Debt Structure: Inherited a debt structure nearing the end of its life expectancy, which poses challenges for financial stability.
Tariff-Related Risks: Increased activity in tariff-related RFQs, particularly in automotive, with potential for reshoring and European supply moving to China, which may require significant capital investment.
Operational Performance: Challenges in achieving operational efficiency due to workforce rightsizing and the need for a shared service infrastructure.
Market Transition Risks: Transitioning automotive market dynamics from ICE to EV and hybrid vehicles, which may affect new business opportunities.
New Business Wins: NN Inc. has won 120 programs ramping up this year, worth $55,000,000 in annualized sales, primarily in industrial products.
Cost Reduction Plan: The company is on track for a $15,000,000 cost reduction plan for 2025, with actions already taken in Q1.
Transformation Plan: The enterprise transformation is approximately 70% complete, with a focus on enhancing leadership and isolating underperforming areas.
Free Cash Flow Guidance: Free cash flow guidance is initiated at $14,000,000 to $16,000,000 for the year.
2025 Net Sales Guidance: Expected net sales between $430,000,000 to $460,000, reflecting current economic uncertainties.
Adjusted EBITDA Guidance: Reconfirming adjusted EBITDA guidance in the range of $53,000,000 to $63,000,000.
New Business Awards Guidance: New business wins guidance remains unchanged at $60,000,000 to $70,000,000.
Free Cash Flow Guidance: The company is initiating free cash flow guidance in the range of $14,000,000 to $16,000,000 for the year.
Cost Reduction Plan: NN Inc. is targeting a $15,000,000 cost reduction plan for 2025.
New Business Wins: The company expects $55,000,000 in new business wins ramping up during 2025.

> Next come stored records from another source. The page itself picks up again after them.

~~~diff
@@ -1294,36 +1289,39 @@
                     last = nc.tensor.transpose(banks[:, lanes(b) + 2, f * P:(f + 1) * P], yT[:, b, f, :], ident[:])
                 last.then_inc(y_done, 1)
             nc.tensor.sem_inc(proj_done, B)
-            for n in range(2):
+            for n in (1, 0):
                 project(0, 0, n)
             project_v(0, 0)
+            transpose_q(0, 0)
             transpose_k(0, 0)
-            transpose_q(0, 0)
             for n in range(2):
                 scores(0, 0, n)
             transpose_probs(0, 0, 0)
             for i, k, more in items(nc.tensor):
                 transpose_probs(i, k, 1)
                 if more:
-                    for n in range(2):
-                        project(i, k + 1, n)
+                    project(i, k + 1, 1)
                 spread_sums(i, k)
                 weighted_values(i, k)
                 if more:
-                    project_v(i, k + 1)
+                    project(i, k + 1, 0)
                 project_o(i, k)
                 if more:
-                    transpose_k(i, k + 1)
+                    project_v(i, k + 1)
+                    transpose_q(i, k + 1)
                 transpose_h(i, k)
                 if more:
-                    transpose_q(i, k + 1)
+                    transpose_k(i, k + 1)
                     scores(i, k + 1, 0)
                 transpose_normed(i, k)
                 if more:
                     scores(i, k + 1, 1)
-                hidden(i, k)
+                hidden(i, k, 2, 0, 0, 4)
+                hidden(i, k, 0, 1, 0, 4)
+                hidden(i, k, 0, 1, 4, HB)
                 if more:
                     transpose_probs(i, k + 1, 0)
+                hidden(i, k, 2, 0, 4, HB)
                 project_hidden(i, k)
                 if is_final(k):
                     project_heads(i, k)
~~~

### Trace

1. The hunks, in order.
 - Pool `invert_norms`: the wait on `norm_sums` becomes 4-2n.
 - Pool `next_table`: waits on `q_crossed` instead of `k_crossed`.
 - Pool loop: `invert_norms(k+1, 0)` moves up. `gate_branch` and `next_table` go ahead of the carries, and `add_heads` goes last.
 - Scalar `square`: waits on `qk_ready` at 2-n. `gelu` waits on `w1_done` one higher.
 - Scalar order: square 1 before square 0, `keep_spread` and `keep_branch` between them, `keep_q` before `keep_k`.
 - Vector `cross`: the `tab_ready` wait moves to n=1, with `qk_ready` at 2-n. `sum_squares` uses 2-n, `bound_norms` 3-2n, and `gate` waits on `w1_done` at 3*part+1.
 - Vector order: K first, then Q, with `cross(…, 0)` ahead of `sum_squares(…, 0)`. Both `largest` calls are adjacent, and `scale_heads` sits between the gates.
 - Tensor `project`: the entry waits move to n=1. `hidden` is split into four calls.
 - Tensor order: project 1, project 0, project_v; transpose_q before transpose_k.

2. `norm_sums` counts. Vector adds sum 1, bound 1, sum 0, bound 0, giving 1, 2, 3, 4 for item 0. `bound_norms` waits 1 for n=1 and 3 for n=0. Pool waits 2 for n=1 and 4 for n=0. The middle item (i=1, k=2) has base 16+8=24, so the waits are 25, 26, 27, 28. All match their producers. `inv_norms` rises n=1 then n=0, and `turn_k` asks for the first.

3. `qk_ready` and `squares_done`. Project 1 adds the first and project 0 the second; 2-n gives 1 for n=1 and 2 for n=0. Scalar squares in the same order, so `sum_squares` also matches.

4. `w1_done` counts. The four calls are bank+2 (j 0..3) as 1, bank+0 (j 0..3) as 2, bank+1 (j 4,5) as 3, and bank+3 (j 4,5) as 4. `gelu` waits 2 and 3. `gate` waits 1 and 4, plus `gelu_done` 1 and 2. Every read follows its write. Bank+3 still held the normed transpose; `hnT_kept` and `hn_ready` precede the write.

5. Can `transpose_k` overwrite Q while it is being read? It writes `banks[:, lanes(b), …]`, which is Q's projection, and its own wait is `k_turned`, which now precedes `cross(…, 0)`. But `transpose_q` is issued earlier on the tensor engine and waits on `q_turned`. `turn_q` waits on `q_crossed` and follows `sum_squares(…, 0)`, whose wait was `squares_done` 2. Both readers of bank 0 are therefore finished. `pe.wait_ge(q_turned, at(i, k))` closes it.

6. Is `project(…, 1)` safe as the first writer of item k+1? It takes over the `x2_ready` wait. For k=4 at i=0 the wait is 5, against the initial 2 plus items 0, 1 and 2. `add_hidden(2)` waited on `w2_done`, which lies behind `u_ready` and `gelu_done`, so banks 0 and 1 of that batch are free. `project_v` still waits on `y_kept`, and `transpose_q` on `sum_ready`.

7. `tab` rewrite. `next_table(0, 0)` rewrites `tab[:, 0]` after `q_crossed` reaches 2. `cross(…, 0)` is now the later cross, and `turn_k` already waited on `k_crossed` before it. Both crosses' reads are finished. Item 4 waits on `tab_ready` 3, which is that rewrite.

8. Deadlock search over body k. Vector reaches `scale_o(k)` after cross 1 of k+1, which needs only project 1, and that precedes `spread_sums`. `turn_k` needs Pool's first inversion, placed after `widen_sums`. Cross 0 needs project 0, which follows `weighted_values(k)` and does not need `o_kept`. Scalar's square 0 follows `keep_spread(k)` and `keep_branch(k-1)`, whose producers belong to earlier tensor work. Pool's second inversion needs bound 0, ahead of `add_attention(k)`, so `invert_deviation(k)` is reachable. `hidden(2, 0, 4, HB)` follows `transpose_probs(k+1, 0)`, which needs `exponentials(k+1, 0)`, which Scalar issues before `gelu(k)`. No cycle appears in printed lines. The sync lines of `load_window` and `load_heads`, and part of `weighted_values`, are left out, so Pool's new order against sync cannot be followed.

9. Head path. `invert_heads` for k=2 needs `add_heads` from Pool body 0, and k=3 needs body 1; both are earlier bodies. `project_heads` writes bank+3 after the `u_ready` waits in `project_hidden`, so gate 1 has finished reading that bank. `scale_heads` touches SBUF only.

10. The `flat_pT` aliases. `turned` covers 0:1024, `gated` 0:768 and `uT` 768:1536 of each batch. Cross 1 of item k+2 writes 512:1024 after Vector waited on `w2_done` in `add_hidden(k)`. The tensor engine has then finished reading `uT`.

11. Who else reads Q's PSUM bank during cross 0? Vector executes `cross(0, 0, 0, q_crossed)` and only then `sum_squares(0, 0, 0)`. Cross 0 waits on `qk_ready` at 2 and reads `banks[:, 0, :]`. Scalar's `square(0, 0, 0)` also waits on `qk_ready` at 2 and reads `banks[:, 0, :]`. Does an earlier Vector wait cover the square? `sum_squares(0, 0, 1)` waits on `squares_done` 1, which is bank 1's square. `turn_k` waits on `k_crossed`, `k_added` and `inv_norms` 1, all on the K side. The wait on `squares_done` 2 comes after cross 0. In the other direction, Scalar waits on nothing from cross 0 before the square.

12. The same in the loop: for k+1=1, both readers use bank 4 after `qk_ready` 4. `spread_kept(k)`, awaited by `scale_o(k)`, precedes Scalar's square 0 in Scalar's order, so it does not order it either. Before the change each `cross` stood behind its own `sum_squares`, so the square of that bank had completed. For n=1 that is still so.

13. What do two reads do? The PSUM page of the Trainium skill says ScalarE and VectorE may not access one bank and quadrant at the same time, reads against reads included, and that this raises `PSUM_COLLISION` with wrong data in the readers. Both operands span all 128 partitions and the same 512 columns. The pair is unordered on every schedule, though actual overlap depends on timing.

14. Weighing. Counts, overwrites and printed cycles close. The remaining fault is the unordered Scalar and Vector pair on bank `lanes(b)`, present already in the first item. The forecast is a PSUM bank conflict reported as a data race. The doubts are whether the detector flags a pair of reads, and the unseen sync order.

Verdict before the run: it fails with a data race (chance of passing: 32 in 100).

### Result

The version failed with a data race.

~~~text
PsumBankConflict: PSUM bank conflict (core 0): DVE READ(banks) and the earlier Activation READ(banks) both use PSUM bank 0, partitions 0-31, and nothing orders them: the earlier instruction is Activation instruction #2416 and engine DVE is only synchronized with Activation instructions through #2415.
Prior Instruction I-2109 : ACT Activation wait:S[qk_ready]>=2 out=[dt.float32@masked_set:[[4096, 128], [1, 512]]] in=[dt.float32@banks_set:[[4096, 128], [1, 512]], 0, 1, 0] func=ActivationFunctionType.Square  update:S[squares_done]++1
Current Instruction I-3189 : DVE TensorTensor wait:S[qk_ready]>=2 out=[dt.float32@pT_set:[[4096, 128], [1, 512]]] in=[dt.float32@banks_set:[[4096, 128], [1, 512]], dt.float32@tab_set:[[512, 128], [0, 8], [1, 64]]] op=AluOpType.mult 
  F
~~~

Shareholder Return Plan: The company is focused on improving shareholder value through operational efficiency and cost reduction.

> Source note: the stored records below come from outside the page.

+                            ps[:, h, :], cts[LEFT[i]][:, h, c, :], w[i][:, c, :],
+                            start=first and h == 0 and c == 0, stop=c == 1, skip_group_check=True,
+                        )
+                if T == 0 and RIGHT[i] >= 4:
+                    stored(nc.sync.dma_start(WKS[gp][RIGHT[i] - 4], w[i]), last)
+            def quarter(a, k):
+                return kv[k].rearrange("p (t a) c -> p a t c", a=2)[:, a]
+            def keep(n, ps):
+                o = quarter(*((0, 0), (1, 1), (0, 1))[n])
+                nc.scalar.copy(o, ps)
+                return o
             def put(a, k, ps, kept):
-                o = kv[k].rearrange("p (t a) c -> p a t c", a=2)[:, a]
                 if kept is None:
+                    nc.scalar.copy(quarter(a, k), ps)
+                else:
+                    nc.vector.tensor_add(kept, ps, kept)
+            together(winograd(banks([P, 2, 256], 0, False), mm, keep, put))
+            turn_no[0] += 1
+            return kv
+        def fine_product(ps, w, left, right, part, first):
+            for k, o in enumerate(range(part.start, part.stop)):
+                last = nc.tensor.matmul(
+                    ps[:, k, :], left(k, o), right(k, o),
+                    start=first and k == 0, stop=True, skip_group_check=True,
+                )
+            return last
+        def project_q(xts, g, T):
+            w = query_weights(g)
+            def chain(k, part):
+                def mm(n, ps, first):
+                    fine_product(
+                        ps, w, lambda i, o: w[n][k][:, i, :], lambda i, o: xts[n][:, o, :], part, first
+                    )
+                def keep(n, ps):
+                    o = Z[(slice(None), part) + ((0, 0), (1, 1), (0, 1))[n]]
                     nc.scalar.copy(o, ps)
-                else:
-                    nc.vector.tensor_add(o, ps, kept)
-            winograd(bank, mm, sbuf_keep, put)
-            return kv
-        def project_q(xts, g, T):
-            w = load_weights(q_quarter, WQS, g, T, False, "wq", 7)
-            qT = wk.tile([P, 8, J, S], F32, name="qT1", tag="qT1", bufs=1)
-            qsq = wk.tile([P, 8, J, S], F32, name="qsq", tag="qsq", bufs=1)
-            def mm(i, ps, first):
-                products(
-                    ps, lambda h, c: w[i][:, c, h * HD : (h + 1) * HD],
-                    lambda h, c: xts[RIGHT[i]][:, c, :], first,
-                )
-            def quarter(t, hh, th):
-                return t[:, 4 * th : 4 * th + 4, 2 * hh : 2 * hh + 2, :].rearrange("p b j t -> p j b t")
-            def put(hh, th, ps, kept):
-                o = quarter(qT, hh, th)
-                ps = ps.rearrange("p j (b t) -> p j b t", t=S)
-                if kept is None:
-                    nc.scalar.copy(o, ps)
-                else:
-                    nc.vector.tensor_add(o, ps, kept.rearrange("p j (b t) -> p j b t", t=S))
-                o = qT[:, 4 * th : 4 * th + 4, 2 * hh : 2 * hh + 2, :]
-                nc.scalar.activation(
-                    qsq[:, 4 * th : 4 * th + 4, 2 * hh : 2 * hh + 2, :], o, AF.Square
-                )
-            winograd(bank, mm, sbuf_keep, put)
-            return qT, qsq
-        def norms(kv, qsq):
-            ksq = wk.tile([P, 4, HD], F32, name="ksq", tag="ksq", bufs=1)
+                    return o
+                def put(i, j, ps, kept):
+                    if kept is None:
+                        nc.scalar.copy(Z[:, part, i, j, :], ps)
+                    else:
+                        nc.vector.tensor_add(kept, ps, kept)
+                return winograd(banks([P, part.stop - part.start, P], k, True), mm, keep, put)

The earnings call presents mixed signals: while there are positive elements like improved working capital, new business wins, and a positive outlook for aerospace and defense, there are also negatives such as weaker performance in the Mobile Solutions segment and uncertainties in the power segment due to federal funding delays. Management's lack of clarity on certain financial strategies further tempers optimism. The Q&A revealed some concerns about volatile precious metal prices and the impact of facility rationalization. Overall, these factors balance out to a neutral sentiment.
The earnings call presents a mixed but generally positive outlook. Key positive aspects include strong EBITDA growth, cost reductions, and new business wins. However, there are concerns about revenue guidance and market softness, particularly in residential sectors. The Q&A highlights growth opportunities in power generation and medical markets, with positive sentiment from analysts. Incremental margin improvements and strategic partnerships further support a positive sentiment. Despite some uncertainties, the overall sentiment leans towards positive due to the company's strategic focus and expected profitability improvements.
The earnings call reveals mixed signals. Financial performance shows declines in net sales and adjusted EBITDA, but cost reduction and operational improvements are positive. The Q&A highlights potential risks in supply chain, competition, and economic conditions, but also opportunities in new business wins and market expansion. Guidance is optimistic, but vague responses on plant closures and pipeline realization add uncertainty. The balance of positive and negative factors suggests a neutral stock price movement.
The earnings call highlights several concerns: declining net sales and EBITDA year-over-year, supply chain and economic challenges, and potential impacts from tariffs and market transitions. Despite cost reduction plans and some new business wins, the guidance reflects uncertainty, and management's lack of clarity on plant closures adds to investor apprehension. The automotive market's decline, coupled with weak immediate financial performance, suggests a negative sentiment, likely leading to a stock price decline in the near term.